In cases where we are processing your personal data on the basis of our legitimate interest, you can ask us to stop for reasons connected to your individual situation.
We must then do so unless we believe we have a legitimate overriding reason to continue processing your personal data.
RIGHT TO STOP DIRECT MARKETING
You have the right to stop the use of your personal data for direct marketing activity through all channels, or selected channels. We must always comply with your request.
This right does not include communications and information functions, such as alerts and notices, which are displayed in any application or product interface of ours which is part of the operation of or relates to a normal function of our product. By logging into our products or services, you are expressly giving your consent for such purposes. If you disagree with that then do not log in or use our products or services.
CHECKING YOUR IDENTITY
To protect the confidentiality of your information, we will ask you to verify your identity before proceeding with any request you make under this Privacy Notice.
If you have authorized a third party to submit a request on your behalf, we will ask them to prove they have your permission to act.
HOW TO SEND US NOTICE
You may send us notice of the exercise of your rights, whether to “opt-out” of certain or all marketing channels, to request deletion of your personal data or to correct, receive a copy of your personal data by any of the following means:
Send an Email to:
Please include the subject line “GDPR Request”
Please include the action you are requesting we take, the basis for the action, and any information which can reasonably identify you, and valid means to respond back to you.

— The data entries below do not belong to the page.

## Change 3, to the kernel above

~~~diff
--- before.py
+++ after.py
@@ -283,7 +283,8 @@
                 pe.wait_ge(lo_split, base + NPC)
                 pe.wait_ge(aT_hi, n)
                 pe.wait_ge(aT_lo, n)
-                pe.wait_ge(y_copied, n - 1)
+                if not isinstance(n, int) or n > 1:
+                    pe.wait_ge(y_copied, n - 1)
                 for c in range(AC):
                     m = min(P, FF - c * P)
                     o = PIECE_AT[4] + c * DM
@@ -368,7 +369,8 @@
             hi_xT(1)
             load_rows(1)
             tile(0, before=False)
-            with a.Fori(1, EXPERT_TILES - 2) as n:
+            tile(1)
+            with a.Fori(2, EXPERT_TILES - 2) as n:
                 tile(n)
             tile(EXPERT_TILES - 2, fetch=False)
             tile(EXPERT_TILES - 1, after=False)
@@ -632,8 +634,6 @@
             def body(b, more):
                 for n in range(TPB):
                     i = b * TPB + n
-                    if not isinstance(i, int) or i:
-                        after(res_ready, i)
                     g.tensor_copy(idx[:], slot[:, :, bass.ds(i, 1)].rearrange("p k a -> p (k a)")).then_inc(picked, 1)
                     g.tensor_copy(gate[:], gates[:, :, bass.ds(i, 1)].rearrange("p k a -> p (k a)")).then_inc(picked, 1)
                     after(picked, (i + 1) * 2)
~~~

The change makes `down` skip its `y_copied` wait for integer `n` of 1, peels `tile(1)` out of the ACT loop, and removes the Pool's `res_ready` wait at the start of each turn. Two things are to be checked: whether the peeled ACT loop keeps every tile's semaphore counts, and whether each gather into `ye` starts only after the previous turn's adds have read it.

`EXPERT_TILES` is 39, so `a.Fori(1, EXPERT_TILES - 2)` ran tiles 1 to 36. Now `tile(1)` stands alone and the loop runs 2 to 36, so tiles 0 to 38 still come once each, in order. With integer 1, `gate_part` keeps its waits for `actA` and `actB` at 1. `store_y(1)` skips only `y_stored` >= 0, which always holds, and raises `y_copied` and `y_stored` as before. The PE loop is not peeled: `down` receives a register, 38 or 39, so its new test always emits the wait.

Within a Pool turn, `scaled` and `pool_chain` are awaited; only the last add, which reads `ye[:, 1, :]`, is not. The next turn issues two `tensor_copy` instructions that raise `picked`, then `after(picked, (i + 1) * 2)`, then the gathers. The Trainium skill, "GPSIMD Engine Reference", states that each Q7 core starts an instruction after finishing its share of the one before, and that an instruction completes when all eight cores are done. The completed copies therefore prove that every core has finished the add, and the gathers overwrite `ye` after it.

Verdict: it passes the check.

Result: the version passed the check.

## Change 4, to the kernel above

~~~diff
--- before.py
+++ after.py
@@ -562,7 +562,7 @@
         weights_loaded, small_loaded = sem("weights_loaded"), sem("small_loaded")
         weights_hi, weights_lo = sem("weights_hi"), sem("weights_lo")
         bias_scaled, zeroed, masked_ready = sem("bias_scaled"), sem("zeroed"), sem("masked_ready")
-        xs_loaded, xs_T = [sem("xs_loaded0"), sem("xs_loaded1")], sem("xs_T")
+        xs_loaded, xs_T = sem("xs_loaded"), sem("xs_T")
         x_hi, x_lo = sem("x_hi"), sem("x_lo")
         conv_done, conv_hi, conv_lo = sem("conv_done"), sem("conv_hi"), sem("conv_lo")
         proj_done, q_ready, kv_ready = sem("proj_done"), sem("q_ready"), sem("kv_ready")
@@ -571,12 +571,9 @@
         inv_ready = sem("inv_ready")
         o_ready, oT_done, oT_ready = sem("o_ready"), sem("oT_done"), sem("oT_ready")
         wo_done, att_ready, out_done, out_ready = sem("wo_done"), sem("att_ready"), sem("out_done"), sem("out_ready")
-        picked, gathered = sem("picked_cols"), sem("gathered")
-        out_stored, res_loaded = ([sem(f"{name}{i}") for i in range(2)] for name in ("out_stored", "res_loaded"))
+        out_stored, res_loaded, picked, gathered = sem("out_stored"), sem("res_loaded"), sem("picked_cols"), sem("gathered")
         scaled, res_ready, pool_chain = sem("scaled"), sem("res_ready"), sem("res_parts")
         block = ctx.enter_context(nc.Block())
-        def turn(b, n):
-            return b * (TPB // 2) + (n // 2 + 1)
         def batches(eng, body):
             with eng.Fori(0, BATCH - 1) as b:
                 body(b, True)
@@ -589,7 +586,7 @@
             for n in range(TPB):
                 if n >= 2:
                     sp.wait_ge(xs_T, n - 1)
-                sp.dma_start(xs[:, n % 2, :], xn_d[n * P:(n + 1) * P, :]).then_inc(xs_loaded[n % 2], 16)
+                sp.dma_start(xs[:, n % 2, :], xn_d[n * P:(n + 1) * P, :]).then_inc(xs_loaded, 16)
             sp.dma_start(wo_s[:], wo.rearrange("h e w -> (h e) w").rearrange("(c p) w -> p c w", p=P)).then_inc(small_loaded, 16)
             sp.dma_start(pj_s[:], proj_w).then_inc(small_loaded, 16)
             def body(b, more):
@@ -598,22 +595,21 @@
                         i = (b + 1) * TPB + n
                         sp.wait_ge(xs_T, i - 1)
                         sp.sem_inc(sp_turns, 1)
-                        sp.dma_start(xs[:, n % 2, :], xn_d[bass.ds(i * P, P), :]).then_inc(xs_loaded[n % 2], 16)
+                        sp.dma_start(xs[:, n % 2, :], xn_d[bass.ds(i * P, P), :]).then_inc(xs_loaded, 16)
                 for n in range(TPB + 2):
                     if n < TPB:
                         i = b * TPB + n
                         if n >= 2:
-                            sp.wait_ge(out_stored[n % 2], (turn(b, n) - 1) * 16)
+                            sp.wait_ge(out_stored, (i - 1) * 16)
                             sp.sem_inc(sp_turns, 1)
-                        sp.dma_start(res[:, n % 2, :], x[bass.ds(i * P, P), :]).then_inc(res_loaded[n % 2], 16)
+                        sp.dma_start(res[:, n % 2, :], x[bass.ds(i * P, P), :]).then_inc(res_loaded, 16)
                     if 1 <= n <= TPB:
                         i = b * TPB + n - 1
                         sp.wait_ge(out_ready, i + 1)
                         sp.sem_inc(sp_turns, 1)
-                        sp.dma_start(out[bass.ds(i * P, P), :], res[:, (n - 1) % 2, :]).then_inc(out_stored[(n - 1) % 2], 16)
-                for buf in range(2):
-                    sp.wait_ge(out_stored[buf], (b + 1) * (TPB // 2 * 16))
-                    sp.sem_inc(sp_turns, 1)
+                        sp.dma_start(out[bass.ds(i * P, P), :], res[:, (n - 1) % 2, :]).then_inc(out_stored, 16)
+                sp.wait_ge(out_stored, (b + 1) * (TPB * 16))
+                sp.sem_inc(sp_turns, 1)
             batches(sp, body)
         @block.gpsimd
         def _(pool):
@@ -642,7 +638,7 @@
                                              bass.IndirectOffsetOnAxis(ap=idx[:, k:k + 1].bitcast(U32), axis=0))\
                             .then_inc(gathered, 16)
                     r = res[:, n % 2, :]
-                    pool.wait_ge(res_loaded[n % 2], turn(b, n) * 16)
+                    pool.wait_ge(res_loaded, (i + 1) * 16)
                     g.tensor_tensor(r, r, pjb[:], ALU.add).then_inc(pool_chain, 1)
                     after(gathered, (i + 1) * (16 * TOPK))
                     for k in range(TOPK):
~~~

When you send us a communication through a form, you may check a box indicating your preference to opt-out of marketing campaigns and contacts.
COMPLAINTS OR CONCERNS
We are dedicated to adhering to the EU’s privacy laws for our EU customers. If you believe that we are not fulfilling our obligations in accordance with the law, you may file a complaint with the European Data Protection Supervisor (EDPS). We have provided this link for your convenience (note you are linking to an external third-party site unaffiliated with us):
RESERVATION OF RIGHTS
We provide this privacy notice to EU citizens in accordance with our understanding of the GDPR and will endeavor to comply with such law on a voluntary basis. We reserve all rights afforded under United States laws and treaties. This privacy notice is not a contractual obligation or guarantee to you that may be enforced in the United States or any other jurisdiction which does not recognize the GDPR as part of its law. Our contract obligations are limited to those contained in the purchase agreements and end-user license agreements between us and our customers. We, for ourselves and on behalf of directors, officers, employees, advisors, and all other persons affiliated with us reserve all rights regarding personal and subject jurisdictional matters, and the applicability and enforcement of the GDPR with respect to US citizens and non-EU citizens. Neither this privacy notice nor any actions taken to comply with the GDPR shall constitute a waiver of such rights or submission to jurisdictional authority of any court, tribunal, or governmental authority outside of the United States.